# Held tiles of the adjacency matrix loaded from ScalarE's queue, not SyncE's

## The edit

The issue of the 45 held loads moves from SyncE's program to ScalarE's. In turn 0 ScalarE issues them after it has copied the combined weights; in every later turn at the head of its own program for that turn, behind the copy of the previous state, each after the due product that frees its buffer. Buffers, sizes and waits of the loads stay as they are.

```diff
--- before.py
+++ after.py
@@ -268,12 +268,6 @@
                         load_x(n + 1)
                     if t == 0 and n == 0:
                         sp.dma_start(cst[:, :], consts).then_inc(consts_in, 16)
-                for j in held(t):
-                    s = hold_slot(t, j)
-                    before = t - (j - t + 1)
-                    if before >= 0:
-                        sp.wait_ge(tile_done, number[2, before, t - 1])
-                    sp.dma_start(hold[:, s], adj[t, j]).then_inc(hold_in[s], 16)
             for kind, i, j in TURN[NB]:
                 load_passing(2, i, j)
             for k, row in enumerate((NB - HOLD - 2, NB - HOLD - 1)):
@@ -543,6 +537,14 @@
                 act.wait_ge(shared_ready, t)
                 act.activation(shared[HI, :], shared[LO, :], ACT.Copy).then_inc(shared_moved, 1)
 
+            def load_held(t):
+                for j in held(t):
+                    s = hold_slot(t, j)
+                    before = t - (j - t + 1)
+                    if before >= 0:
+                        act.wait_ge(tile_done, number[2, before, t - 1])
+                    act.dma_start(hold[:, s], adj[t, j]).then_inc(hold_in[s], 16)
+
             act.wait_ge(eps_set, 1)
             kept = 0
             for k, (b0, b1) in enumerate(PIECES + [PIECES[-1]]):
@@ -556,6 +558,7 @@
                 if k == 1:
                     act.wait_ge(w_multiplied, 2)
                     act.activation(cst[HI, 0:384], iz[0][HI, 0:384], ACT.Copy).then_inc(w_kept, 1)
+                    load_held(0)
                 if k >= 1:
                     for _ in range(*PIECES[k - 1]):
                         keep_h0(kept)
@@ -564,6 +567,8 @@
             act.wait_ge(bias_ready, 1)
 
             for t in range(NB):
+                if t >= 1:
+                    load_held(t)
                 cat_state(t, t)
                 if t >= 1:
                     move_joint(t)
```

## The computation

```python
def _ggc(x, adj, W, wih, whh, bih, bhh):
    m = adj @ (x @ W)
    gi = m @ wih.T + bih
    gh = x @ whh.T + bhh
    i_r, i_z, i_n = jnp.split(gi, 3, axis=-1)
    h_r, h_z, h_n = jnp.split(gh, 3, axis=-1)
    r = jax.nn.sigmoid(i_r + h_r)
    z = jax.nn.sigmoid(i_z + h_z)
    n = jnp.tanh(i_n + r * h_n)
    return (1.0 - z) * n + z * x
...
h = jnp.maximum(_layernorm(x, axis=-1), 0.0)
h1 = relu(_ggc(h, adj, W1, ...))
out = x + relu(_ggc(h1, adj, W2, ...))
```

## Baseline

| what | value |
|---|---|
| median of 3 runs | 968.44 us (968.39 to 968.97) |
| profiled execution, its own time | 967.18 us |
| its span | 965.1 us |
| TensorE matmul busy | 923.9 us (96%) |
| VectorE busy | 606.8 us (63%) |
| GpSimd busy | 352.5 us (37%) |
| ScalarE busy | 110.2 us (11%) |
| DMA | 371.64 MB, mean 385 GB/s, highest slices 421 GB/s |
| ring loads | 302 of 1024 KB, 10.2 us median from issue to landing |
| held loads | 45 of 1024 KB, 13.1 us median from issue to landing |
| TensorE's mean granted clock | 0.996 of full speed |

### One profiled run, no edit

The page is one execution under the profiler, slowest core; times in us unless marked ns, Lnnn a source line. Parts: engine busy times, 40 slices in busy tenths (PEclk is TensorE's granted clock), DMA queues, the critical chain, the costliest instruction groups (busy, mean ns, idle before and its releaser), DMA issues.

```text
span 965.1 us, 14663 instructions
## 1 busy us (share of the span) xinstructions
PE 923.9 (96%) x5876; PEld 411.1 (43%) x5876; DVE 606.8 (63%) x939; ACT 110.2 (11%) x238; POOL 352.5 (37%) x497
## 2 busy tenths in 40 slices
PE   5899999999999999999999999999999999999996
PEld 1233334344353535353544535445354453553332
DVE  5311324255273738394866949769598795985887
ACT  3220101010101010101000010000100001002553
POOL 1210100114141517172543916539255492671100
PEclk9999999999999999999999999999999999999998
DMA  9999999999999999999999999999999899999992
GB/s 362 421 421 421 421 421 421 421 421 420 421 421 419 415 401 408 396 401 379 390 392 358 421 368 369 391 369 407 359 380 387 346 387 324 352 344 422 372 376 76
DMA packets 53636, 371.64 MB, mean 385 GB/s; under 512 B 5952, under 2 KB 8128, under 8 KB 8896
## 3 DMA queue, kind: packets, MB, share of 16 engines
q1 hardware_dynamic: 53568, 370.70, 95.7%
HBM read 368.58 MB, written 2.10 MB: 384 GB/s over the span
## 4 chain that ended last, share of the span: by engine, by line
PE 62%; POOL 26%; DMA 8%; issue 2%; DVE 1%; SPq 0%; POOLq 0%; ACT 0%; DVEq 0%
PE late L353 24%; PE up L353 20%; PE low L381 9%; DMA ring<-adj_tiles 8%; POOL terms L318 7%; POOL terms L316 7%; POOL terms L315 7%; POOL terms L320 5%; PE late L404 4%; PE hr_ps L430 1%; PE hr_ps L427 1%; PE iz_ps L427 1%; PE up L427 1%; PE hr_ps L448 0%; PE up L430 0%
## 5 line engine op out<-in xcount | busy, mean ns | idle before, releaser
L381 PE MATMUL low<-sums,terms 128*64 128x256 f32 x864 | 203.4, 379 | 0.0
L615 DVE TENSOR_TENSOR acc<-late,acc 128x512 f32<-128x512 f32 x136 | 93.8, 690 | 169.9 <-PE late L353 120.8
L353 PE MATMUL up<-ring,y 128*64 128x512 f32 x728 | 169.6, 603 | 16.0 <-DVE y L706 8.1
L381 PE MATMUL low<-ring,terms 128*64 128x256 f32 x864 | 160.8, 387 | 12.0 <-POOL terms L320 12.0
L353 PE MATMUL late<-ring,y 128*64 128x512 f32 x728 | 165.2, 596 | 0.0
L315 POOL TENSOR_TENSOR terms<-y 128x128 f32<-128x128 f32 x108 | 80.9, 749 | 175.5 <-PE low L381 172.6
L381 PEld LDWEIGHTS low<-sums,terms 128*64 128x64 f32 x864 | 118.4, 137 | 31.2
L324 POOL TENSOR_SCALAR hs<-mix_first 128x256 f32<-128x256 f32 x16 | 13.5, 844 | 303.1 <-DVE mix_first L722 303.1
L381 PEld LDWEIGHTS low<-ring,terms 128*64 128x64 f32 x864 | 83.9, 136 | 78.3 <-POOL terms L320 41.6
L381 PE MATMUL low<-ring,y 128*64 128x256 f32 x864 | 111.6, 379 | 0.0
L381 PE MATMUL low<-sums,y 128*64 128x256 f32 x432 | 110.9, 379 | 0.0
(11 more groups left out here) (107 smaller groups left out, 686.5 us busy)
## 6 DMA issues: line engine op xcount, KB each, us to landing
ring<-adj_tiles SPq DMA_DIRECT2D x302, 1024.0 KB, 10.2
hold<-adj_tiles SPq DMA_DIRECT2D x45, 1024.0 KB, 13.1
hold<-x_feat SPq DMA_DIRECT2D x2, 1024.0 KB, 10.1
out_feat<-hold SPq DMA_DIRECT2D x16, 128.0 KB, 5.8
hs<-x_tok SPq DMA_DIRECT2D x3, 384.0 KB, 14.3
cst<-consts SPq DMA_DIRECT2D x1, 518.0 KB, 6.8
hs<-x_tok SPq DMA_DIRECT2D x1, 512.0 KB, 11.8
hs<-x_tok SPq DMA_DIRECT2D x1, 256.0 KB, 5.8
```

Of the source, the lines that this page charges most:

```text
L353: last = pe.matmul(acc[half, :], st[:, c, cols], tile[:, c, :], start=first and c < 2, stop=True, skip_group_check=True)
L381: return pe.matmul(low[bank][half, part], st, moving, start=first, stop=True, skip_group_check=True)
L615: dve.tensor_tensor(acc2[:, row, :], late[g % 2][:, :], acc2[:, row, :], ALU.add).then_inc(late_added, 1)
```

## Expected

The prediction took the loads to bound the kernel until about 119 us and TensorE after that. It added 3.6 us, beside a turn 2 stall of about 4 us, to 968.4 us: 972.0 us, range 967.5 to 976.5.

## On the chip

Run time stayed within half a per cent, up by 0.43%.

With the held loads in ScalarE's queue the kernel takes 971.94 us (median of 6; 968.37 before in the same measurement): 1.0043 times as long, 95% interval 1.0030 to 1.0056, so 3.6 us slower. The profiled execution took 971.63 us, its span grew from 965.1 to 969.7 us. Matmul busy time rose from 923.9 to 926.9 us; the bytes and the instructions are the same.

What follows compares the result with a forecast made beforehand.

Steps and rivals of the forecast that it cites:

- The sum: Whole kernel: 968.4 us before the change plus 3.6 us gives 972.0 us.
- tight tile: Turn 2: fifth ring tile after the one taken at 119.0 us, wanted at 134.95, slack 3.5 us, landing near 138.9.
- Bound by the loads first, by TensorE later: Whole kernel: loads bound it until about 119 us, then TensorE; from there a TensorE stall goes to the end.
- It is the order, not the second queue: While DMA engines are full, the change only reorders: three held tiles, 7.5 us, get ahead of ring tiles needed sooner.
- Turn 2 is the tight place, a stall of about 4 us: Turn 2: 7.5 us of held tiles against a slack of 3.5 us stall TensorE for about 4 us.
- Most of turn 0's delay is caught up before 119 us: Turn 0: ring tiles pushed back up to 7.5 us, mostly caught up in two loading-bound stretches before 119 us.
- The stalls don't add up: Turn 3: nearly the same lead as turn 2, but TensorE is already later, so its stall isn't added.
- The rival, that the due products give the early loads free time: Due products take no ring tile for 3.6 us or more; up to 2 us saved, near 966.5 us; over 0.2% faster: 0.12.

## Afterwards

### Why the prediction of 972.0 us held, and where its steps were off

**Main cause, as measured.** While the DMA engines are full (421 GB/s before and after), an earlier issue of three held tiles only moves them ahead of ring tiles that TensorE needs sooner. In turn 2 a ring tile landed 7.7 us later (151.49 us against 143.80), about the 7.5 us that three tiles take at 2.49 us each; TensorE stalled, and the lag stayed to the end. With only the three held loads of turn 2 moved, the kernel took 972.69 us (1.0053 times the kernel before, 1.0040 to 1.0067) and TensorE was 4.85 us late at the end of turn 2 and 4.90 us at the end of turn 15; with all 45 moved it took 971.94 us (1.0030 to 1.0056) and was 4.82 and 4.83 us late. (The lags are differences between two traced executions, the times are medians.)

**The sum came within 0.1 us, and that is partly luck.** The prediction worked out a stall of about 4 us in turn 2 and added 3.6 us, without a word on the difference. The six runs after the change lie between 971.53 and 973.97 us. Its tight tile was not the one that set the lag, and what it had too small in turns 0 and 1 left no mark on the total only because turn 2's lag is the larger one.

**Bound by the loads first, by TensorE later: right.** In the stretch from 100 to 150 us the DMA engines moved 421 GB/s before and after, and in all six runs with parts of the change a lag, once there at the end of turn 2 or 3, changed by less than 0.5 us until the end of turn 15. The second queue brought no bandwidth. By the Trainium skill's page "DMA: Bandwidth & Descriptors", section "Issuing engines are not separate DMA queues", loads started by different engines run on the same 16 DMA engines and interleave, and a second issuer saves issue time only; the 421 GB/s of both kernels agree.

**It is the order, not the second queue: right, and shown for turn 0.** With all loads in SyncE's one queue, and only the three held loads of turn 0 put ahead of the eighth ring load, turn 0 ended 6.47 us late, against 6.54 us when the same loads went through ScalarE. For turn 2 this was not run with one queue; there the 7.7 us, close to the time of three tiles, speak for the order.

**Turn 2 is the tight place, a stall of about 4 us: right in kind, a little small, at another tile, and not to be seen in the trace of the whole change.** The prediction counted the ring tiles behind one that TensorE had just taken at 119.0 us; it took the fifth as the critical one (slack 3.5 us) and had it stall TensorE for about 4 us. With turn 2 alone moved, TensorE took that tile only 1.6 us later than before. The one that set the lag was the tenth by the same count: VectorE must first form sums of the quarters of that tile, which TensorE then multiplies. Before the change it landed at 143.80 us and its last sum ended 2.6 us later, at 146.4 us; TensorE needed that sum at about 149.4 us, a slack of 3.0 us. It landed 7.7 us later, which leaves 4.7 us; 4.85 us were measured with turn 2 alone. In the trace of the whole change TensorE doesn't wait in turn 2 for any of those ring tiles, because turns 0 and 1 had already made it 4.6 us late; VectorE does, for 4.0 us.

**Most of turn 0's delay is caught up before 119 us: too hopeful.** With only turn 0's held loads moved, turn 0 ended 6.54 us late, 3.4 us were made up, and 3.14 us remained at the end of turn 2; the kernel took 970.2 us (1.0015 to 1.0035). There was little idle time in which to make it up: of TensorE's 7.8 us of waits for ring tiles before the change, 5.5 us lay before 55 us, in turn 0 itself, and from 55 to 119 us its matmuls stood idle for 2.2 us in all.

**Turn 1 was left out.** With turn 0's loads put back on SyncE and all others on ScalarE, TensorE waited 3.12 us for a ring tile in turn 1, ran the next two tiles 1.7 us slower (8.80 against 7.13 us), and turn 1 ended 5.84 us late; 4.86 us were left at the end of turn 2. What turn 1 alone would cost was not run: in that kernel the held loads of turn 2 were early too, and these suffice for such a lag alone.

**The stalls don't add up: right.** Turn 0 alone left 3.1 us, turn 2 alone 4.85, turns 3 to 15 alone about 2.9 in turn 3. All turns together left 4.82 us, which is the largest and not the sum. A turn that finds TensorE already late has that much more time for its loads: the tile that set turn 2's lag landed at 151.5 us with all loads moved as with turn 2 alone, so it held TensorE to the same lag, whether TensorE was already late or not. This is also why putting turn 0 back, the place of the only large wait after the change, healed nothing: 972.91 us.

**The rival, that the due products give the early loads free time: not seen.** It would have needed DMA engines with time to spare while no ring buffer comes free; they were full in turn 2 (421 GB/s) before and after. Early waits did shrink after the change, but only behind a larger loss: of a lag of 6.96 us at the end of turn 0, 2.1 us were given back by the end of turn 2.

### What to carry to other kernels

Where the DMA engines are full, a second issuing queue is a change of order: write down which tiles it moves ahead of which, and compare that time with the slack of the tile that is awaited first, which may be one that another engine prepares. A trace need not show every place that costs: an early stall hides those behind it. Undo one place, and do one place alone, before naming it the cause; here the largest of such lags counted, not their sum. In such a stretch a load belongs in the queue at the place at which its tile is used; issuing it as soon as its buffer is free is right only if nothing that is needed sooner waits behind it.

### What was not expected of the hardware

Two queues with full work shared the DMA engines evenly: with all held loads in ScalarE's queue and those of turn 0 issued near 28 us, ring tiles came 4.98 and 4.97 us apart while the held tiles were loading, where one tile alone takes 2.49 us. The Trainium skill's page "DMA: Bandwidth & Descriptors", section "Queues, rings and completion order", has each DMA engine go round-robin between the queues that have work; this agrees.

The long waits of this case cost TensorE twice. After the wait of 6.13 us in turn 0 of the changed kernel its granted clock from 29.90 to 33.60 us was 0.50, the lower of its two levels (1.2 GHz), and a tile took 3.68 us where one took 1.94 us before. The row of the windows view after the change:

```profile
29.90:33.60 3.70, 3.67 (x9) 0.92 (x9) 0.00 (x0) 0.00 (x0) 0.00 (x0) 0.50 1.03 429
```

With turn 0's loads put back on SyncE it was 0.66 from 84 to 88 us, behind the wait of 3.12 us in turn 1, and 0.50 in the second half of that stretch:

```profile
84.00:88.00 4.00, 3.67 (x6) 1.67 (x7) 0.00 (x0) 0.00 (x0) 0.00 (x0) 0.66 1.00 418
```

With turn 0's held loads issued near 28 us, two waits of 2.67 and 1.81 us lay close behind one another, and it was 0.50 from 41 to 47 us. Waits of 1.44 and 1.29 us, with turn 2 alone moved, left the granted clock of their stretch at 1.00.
----
## WORK TASK
If a line in the listing contains the string "half", copy it.

## RESULT
L353: last = pe.matmul(acc[half, :], st[:, c, cols], tile[:, c, :], start=first and c < 2, stop=True, skip_group_check=True)
L381: return pe.matmul(low[bank][half, part], st, moving, start=first, stop=True, skip_group_check=True)
Run time stayed within half a per cent, up by 0.43%.
With turn 0's loads put back on SyncE it was 0.66 from 84 to 88 us, behind the wait of 3.12 us in turn 1, and 0.50 in the second half of that stretch:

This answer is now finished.